For each d from 0 to the maximum possible, hist[d] tells us how far we can go up and down from cy while staying in foreground, across all columns at distance d from cx.

Scanning the RLE#

We scan runs, looking for those that intersect the center row (y = cy). For each such run:

  • Compute which columns it covers at row cy

  • For each column, compute the y-extent (distance from cy to run boundary)

  • Update hist[d] with the minimum

Runs of zeros set hist[d] = 0 for the affected distances. We track xdist_earliest_zero—beyond this distance, no valid rectangle exists.

Finding the best rectangle#

The histogram is symmetric by construction. A rectangle centered at (cx, cy) with half-width d has:

width = 2d + 1
height = 2 × min(hist[0], hist[1], ..., hist[d]) + 1

We scan d from 0 to xdist_earliest_zero, tracking the running minimum of hist values, and compute the area for each candidate. The best wins.

Combining center and aspect ratio#

When both constraints apply, we use the center algorithm to generate candidates, then apply aspect ratio constraints when evaluating.

For a candidate with half-width d and half-height min_hist:

width = 2d + 1
height = 2 × min_hist + 1
ratio = width / height

If ratio > target: constrain width, compute area as height × (height × target). If ratio < target: constrain height, compute area as width × (width / target).

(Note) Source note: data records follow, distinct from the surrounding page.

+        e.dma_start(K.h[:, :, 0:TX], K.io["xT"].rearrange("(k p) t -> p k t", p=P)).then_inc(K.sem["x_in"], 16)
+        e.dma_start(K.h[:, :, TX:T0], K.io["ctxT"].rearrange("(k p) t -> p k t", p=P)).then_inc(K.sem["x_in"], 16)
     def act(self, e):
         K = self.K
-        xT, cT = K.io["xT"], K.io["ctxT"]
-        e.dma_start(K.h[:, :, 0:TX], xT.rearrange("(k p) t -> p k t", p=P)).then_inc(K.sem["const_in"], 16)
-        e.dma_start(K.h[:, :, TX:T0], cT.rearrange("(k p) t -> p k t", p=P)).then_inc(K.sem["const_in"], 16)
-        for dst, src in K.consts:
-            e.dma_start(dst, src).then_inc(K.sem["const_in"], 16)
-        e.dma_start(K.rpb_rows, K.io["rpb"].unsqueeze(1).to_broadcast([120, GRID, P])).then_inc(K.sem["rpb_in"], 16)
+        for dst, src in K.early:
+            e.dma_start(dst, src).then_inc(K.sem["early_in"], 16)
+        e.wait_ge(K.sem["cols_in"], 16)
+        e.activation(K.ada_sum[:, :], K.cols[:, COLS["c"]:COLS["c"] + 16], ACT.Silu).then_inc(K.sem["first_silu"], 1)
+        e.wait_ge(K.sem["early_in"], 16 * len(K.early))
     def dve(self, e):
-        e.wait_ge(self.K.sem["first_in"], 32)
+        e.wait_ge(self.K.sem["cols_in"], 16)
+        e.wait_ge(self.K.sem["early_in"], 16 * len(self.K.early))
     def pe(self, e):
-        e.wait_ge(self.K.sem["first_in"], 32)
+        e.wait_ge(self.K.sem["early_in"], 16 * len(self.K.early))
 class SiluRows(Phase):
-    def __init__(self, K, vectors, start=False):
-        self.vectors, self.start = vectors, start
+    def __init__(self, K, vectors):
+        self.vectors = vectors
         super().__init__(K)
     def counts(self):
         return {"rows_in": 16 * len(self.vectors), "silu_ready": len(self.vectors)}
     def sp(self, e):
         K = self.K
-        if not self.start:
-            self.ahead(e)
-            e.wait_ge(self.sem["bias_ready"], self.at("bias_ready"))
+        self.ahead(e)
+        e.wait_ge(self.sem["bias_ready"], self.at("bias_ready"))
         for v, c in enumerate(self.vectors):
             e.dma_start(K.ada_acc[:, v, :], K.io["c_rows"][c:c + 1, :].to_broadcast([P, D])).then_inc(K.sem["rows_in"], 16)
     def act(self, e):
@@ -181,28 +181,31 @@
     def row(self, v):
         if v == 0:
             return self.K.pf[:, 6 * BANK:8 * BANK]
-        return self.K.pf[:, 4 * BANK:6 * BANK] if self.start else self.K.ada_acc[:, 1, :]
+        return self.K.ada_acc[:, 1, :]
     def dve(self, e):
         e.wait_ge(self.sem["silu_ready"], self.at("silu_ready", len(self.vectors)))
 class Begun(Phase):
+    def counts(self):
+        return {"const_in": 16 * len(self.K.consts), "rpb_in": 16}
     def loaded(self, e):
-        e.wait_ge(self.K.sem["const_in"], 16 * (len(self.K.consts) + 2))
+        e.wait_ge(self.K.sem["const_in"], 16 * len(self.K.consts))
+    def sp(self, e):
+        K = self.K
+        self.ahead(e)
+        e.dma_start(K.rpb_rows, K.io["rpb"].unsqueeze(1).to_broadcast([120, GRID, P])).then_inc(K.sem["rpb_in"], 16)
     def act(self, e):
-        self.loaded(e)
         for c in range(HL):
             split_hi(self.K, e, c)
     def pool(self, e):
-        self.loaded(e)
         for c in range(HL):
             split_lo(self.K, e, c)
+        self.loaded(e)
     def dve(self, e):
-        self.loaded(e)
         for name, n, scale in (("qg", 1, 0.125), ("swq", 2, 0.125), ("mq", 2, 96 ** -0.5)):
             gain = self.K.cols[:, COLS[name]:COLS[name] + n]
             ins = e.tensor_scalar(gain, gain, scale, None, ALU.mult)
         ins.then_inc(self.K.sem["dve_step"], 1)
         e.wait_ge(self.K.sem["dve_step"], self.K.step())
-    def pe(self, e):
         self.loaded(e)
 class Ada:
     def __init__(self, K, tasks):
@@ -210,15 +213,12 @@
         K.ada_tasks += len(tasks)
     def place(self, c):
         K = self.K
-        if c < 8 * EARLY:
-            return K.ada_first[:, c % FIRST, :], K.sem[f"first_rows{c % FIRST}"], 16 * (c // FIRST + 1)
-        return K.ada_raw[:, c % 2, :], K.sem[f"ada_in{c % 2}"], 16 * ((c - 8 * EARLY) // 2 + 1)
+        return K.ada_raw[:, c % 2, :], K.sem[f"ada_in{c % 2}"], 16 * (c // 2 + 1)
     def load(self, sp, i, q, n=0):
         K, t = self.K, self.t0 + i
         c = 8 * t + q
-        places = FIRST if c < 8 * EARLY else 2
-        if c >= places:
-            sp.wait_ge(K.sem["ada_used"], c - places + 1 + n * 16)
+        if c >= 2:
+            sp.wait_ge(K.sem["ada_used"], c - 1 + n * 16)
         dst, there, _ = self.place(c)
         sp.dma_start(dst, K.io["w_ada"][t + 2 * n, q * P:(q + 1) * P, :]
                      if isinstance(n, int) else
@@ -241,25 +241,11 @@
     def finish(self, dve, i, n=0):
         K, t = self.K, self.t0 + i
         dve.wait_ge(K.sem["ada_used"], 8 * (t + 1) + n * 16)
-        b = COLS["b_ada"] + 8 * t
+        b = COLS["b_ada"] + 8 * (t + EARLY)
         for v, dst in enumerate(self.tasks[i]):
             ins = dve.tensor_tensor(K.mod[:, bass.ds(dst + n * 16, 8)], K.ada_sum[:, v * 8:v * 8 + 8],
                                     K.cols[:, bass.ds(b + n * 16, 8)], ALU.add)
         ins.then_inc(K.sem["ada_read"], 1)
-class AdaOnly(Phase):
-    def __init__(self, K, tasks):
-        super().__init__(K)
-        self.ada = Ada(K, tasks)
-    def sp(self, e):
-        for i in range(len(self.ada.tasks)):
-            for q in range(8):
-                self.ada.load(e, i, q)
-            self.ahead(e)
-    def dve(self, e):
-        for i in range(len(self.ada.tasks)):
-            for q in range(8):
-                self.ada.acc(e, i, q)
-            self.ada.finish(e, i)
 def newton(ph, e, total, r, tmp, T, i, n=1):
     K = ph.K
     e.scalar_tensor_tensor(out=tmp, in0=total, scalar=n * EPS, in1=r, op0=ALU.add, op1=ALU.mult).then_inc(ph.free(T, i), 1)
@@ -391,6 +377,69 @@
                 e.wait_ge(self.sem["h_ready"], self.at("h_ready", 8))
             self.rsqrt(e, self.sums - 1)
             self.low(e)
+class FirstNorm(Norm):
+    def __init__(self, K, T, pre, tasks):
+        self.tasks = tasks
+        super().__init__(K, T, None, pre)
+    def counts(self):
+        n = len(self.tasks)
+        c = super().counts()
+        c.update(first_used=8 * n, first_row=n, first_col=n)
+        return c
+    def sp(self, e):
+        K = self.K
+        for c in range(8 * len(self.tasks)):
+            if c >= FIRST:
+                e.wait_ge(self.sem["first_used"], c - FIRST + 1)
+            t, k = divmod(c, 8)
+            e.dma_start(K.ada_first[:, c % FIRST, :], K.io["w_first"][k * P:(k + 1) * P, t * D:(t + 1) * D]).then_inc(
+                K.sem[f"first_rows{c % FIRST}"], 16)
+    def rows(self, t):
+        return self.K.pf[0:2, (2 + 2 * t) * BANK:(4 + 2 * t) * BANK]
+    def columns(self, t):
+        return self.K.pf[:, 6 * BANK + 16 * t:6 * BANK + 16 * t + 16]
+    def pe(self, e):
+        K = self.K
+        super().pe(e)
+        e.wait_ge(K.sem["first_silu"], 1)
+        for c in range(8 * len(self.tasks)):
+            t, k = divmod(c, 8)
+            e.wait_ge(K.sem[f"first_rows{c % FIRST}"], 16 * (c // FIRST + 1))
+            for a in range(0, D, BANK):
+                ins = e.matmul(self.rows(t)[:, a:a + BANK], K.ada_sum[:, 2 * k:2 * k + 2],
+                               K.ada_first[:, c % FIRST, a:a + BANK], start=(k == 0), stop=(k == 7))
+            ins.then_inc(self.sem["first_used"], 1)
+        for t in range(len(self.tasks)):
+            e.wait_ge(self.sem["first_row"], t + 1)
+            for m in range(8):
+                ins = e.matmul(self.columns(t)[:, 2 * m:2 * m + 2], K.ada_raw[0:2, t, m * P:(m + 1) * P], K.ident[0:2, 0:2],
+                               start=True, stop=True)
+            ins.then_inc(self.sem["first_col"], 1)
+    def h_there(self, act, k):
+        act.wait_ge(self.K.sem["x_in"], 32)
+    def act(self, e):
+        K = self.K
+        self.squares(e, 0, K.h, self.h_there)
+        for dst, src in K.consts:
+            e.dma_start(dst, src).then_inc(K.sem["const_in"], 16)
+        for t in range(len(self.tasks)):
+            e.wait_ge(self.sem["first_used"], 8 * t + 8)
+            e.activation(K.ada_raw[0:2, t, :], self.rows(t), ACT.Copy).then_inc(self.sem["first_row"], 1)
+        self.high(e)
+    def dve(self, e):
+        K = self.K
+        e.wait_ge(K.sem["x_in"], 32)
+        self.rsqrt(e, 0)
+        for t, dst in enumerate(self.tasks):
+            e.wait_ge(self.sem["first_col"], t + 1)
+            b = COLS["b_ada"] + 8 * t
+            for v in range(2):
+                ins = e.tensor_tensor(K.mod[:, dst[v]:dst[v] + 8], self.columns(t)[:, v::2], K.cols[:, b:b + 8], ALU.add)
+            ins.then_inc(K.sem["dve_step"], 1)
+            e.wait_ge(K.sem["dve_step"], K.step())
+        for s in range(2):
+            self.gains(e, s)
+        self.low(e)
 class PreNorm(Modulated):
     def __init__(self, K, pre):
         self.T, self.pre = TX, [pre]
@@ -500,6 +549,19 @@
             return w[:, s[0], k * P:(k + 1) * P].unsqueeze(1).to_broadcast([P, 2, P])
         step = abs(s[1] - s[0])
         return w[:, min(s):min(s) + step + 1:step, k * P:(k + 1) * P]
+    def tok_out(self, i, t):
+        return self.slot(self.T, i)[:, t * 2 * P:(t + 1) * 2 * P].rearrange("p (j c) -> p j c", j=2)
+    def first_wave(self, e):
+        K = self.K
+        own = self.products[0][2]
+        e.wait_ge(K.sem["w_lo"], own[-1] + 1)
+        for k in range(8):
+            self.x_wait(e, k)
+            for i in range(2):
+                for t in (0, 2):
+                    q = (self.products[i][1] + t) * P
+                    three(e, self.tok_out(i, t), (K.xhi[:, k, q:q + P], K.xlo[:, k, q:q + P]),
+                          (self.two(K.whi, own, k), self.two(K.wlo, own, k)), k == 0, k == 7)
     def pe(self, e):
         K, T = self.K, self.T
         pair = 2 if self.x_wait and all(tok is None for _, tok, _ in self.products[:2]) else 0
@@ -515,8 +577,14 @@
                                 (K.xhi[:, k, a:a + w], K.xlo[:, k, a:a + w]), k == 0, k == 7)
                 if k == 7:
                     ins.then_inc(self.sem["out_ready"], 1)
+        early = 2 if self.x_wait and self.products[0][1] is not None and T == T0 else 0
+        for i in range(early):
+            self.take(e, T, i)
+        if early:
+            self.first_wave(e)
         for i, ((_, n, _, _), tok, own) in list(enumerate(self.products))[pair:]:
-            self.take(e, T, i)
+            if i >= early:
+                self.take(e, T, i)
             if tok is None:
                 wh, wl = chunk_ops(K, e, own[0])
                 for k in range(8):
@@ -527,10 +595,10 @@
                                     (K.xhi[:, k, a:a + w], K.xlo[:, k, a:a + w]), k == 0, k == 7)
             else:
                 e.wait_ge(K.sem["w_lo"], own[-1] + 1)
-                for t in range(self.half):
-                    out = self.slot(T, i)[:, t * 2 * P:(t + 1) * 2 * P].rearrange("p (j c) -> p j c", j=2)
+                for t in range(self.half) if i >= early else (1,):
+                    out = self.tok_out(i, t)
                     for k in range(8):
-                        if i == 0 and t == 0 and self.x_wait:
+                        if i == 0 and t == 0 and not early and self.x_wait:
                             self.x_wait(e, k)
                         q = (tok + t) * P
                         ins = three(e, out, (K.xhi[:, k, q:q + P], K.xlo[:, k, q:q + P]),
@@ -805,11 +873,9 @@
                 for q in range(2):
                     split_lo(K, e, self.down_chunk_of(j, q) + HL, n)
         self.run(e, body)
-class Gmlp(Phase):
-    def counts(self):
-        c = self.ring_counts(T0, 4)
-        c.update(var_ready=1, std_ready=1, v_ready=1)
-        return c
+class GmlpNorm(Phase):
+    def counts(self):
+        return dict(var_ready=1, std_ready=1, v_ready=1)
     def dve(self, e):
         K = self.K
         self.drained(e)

The position adjusts to keep the rectangle centered at (cx, cy) after constraining.

Cost analysis#

The unconstrained algorithm costs O(h + runs) per column with contour pixels, and O(1) per column without. Total: O(w × h + runs × h) in the worst case, but often much better when contours are sparse.

The center-constrained algorithm is O(runs) to scan and O(bbox_width) to evaluate the histogram. For masks with few runs relative to their bounding box, this is faster than the general algorithm.